Maybe an argument for better documentation?

I've been revamping documentation on three projects for a while now. Finished toolbelt.readthedocs.org, working on rfc3986.readthedocs.org and betamax.readthedocs.org and will be continuing work on github3.readthedocs.org too. Docs are important and we should probably try harder to have some.

cdwort · 2015-07-07T02:42:36Z

Yeah... Not sure that's a time commitment I'm able to make right now. :-/ But good to keep in mind.

wuest · 2015-07-07T02:43:33Z

Just catching up, sorry for taking so long!
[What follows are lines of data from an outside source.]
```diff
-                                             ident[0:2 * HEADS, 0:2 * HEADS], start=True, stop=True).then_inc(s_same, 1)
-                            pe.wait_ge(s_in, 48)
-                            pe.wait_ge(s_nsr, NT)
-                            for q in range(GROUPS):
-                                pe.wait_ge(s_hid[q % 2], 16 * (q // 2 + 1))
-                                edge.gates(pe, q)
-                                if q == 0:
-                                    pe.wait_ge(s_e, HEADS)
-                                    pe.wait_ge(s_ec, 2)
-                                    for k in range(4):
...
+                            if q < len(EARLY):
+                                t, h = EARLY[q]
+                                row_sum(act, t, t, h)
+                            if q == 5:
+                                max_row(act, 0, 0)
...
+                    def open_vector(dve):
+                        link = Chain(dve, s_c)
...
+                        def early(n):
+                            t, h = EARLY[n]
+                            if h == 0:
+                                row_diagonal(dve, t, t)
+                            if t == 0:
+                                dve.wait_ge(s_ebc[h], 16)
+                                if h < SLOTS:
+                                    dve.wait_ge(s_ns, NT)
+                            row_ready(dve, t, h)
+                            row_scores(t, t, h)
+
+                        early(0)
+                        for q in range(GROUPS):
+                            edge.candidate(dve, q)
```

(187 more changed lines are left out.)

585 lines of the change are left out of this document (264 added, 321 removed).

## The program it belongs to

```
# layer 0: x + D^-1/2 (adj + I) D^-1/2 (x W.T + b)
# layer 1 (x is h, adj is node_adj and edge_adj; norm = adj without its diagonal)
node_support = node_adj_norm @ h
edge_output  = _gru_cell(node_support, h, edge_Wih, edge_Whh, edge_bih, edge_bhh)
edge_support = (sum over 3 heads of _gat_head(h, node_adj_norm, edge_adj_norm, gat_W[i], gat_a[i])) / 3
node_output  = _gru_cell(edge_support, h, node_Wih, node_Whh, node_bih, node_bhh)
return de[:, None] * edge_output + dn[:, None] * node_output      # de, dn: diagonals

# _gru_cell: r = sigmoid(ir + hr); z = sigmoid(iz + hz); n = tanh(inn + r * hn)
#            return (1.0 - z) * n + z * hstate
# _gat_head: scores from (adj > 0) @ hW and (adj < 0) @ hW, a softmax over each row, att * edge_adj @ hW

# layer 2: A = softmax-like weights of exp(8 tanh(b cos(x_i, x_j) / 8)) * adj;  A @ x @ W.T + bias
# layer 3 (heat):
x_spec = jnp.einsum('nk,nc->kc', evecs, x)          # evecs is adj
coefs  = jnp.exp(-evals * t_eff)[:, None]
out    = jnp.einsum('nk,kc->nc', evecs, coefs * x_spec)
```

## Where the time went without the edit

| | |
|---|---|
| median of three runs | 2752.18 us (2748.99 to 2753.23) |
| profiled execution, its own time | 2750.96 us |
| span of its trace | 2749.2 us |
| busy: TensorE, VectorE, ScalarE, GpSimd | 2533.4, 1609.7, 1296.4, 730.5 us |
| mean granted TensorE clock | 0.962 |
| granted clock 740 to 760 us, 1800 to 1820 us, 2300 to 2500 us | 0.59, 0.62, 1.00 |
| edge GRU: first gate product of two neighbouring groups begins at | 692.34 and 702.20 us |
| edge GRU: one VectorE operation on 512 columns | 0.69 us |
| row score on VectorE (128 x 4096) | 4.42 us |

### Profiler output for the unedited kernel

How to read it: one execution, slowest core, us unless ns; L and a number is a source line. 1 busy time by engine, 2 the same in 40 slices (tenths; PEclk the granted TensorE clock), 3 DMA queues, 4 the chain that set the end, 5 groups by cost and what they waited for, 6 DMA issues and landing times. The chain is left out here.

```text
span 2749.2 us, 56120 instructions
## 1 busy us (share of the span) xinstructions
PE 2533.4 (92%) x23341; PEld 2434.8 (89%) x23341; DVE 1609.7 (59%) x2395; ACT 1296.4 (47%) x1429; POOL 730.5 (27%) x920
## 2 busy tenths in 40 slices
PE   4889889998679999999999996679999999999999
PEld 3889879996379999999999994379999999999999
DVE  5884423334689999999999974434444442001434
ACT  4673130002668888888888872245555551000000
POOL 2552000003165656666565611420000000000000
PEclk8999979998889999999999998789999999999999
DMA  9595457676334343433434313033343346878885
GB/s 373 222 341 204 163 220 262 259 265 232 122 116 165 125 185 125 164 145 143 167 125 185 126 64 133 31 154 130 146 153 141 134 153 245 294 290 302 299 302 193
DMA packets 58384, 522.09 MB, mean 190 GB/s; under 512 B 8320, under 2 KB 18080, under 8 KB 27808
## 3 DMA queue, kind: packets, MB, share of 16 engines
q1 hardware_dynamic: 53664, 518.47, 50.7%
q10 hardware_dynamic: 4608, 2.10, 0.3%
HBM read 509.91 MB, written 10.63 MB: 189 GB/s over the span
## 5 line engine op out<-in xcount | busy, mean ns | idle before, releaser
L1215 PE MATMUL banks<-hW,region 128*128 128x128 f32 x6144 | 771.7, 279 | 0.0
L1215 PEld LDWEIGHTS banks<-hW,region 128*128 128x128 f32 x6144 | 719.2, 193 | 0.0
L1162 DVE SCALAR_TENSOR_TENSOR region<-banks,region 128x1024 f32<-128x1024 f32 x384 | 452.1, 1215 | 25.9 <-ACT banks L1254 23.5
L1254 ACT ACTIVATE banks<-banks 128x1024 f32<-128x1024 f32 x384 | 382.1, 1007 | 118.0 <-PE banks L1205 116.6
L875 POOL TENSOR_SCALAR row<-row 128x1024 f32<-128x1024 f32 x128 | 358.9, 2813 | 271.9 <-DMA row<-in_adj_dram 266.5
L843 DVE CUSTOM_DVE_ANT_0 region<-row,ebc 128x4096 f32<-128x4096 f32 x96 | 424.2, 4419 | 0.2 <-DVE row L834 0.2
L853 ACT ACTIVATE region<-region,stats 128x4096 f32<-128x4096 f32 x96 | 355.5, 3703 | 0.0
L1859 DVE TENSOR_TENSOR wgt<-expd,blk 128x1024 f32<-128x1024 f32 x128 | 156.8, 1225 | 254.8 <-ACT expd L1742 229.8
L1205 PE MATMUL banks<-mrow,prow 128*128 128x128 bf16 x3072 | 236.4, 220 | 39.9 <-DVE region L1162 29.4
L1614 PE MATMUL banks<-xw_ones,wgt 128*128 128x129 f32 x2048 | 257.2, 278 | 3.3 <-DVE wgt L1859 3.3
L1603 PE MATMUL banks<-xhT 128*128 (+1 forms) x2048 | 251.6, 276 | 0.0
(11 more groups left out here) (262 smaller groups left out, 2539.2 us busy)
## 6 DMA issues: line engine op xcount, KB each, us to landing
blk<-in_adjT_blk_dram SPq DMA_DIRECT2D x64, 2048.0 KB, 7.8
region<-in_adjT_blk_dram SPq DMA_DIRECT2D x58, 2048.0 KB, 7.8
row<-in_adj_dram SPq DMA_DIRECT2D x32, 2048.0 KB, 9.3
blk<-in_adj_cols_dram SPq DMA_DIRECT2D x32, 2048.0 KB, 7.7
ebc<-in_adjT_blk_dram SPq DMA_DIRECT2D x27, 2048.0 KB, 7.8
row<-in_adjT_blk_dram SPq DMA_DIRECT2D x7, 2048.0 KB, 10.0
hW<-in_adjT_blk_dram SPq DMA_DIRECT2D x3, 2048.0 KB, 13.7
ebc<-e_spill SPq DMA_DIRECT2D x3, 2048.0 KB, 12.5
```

Looking at the new test expected to fail, why is 'https://google.com/search?q=pdfkit; do_something # --args' not a valid URL? I'm not aware of anything in this URL which can't be encountered in the real world. My (admittedly unfamiliar) thought is generally that the URL should be URIEncoded, and a fairly limited number of characters could be preserved, since URLs should be interpreted correctly. The default of URI::UNSAFE is pretty permissive, but a more restrictive regexp such might be better:

2.2.2 :001 > require 'uri'
 => true
2.2.2 :002 > URI::escape('https://google.com/search?q=pdfkit; do_something # --args&do_other_thing', /[^\w\d\-_+\/:\.?=&%]/)
 => "https://google.com/search?q=pdfkit%3B%20do_something%20%23%20--args&do_other_thing"
2.2.2 :003 > URI(URI::escape('https://google.com/search?q=pdfkit; do_something # --args&do_other_thing', /[^\w\d\-_+\/:\.?=&%]/))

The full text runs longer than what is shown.